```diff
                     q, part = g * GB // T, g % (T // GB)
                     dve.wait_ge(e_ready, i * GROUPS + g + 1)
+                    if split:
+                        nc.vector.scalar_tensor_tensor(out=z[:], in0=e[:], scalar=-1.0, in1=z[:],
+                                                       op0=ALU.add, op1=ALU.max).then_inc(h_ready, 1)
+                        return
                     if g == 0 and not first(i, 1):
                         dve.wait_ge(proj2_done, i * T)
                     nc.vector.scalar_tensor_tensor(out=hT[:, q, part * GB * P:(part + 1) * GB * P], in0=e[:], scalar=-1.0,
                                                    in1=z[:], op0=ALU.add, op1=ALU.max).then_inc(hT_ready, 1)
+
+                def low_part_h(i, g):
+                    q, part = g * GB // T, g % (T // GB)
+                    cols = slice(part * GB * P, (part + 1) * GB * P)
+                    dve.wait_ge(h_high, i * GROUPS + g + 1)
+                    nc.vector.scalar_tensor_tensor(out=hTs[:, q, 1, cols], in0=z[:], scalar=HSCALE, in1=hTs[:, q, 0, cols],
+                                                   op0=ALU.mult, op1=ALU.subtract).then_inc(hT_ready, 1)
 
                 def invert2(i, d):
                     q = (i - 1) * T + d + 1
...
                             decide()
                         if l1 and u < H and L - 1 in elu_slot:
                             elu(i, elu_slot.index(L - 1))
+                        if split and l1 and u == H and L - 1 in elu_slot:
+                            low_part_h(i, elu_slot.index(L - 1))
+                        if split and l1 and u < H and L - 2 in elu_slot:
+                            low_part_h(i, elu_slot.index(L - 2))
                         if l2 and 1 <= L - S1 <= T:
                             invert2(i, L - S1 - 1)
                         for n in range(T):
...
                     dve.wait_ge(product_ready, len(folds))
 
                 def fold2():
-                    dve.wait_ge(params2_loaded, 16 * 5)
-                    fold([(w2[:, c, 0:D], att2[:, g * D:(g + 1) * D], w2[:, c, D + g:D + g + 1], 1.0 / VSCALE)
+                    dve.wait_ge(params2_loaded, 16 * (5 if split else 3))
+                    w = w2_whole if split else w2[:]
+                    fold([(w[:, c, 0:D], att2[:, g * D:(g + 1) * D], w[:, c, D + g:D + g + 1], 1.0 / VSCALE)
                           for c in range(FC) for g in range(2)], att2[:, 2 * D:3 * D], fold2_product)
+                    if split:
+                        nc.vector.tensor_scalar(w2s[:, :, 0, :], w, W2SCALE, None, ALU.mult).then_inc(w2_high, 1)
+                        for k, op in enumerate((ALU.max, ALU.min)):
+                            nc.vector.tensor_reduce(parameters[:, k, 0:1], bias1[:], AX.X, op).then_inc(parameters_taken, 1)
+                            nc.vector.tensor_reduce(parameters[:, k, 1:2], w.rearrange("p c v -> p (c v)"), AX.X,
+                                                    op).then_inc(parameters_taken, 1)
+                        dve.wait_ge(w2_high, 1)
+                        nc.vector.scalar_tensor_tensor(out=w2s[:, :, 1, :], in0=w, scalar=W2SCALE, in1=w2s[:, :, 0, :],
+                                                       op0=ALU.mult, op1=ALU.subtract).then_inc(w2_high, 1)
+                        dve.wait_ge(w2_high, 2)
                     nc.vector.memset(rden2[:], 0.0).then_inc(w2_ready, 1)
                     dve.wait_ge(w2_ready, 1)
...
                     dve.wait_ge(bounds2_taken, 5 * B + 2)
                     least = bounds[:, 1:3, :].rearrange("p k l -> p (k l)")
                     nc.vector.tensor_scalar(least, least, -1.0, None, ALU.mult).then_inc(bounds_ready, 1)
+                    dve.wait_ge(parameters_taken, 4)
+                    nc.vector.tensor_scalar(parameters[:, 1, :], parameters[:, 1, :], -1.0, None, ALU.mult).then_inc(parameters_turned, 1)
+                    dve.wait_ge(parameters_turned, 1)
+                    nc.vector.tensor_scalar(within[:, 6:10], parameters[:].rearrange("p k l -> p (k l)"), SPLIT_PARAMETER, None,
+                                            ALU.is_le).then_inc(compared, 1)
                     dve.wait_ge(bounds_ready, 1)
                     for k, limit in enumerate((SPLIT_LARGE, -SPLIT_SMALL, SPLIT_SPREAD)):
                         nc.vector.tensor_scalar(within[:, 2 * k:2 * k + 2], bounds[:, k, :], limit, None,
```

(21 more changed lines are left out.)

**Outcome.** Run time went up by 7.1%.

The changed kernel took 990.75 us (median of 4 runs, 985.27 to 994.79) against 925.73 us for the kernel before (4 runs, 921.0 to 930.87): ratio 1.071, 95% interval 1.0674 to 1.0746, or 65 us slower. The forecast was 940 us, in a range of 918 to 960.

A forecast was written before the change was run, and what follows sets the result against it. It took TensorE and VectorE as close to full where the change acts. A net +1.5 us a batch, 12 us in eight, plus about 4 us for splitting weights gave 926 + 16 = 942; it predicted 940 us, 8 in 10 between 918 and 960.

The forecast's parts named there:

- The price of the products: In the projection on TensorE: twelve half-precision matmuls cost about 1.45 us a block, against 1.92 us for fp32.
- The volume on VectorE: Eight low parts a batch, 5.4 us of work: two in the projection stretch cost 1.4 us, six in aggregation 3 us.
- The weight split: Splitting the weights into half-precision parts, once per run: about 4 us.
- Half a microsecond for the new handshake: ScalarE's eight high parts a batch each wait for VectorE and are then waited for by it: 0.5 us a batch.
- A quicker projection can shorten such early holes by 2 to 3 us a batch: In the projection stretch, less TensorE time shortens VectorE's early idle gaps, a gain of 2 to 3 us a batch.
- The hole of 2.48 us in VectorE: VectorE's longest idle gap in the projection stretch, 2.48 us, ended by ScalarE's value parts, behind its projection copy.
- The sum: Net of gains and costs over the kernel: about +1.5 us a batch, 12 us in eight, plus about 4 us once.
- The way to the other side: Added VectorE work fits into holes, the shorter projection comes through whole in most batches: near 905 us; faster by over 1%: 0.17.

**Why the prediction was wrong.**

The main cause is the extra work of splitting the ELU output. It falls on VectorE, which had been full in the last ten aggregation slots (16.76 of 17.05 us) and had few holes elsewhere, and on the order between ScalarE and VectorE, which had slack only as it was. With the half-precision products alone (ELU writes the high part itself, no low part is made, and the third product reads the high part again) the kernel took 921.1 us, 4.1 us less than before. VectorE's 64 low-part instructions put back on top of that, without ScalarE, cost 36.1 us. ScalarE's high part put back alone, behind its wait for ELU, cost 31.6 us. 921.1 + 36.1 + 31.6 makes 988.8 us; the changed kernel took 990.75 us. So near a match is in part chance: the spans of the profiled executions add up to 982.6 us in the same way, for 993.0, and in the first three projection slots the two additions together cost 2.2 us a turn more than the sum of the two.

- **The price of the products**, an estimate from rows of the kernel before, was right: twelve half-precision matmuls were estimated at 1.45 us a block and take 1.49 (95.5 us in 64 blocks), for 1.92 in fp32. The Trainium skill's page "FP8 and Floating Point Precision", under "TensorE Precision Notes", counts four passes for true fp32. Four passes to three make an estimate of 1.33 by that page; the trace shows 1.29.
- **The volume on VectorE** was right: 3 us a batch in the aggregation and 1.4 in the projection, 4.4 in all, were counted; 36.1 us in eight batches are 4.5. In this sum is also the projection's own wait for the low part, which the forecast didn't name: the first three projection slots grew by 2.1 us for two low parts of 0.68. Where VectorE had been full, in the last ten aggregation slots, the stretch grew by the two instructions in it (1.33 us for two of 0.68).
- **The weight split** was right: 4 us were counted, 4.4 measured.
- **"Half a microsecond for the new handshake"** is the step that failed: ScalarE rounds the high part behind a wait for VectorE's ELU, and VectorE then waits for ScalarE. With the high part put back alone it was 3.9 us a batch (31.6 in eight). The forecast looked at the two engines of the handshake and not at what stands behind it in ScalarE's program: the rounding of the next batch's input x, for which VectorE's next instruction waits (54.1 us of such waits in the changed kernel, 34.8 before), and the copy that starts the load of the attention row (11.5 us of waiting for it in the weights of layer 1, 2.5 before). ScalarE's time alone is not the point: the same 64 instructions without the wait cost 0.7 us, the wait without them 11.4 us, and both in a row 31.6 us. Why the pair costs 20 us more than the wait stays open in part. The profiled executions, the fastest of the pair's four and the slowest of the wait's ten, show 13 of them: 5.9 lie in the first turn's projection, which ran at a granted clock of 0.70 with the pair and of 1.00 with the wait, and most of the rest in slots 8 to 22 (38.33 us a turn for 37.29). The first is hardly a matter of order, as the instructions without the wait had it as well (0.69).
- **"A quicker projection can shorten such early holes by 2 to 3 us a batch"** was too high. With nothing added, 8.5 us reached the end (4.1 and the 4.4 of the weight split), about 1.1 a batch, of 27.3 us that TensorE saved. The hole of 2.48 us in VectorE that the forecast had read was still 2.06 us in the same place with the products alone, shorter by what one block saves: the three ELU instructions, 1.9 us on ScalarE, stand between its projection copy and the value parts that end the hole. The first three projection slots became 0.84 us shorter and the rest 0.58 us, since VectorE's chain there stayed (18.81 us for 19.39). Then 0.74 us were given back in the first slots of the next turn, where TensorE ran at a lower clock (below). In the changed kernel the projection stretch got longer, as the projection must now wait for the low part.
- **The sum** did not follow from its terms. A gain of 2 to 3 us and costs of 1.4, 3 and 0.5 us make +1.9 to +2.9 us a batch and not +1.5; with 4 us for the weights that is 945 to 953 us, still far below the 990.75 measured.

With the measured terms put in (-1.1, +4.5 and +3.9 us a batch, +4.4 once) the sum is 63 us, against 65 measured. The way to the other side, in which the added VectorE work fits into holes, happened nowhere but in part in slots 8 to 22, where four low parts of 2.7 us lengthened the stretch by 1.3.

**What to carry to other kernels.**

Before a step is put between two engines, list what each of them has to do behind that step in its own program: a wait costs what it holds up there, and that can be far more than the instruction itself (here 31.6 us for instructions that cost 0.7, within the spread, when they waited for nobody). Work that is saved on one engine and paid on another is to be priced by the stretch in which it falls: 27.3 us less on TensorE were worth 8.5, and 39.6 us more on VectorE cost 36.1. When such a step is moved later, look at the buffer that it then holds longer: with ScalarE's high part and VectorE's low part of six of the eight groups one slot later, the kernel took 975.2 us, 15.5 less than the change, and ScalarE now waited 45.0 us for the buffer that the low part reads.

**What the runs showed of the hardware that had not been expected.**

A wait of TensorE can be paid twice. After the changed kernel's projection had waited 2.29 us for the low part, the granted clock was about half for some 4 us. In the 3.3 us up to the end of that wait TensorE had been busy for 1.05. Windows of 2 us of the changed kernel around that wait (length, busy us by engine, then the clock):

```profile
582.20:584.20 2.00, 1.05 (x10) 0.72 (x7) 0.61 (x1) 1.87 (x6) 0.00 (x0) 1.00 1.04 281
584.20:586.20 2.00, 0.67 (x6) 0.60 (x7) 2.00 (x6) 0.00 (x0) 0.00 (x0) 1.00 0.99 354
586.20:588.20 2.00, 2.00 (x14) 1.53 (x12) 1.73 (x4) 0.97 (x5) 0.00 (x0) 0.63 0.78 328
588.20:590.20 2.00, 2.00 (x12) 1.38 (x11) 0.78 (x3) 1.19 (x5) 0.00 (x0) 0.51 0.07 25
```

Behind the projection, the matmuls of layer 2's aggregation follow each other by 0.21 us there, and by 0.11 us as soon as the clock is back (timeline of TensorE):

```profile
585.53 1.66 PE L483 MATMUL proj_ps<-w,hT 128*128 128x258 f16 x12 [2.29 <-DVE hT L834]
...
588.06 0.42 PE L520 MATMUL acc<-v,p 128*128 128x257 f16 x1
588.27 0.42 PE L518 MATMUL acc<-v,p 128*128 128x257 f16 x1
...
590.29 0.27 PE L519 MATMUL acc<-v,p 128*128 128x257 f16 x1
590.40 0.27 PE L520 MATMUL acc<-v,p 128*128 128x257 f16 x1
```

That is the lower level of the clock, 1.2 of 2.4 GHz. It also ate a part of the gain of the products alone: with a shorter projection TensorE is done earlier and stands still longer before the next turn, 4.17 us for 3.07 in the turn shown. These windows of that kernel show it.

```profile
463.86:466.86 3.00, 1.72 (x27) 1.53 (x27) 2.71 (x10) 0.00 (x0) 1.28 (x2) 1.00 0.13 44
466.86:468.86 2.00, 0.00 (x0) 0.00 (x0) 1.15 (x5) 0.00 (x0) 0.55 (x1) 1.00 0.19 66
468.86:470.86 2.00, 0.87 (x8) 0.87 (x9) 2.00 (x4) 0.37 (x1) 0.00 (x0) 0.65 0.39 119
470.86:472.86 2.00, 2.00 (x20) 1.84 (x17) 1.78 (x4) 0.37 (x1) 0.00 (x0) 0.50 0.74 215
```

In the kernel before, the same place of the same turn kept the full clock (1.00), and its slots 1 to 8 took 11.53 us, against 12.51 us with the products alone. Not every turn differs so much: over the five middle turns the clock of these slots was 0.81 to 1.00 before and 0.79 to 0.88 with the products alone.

____________________

The lines to copy are those in the listing that contain the word "from".

- **The price of the products**, an estimate from rows of the kernel before, was right: twelve half-precision matmuls were estimated at 1.45 us a block and take 1.49 (95.5 us in 64 blocks), for 1.92 in fp32. The Trainium skill's page "FP8 and Floating Point Precision", under "TensorE Precision Notes", counts four passes for true fp32. Four passes to three make an estimate of 1.33 by that page; the trace shows 1.29.
- **The sum** did not follow from its terms. A gain of 2 to 3 us and costs of 1.4, 3 and 0.5 us make +1.9 to +2.9 us a batch and not +1.5; with 4 us for the weights that is 945 to 953 us, still far below the 990.75 measured.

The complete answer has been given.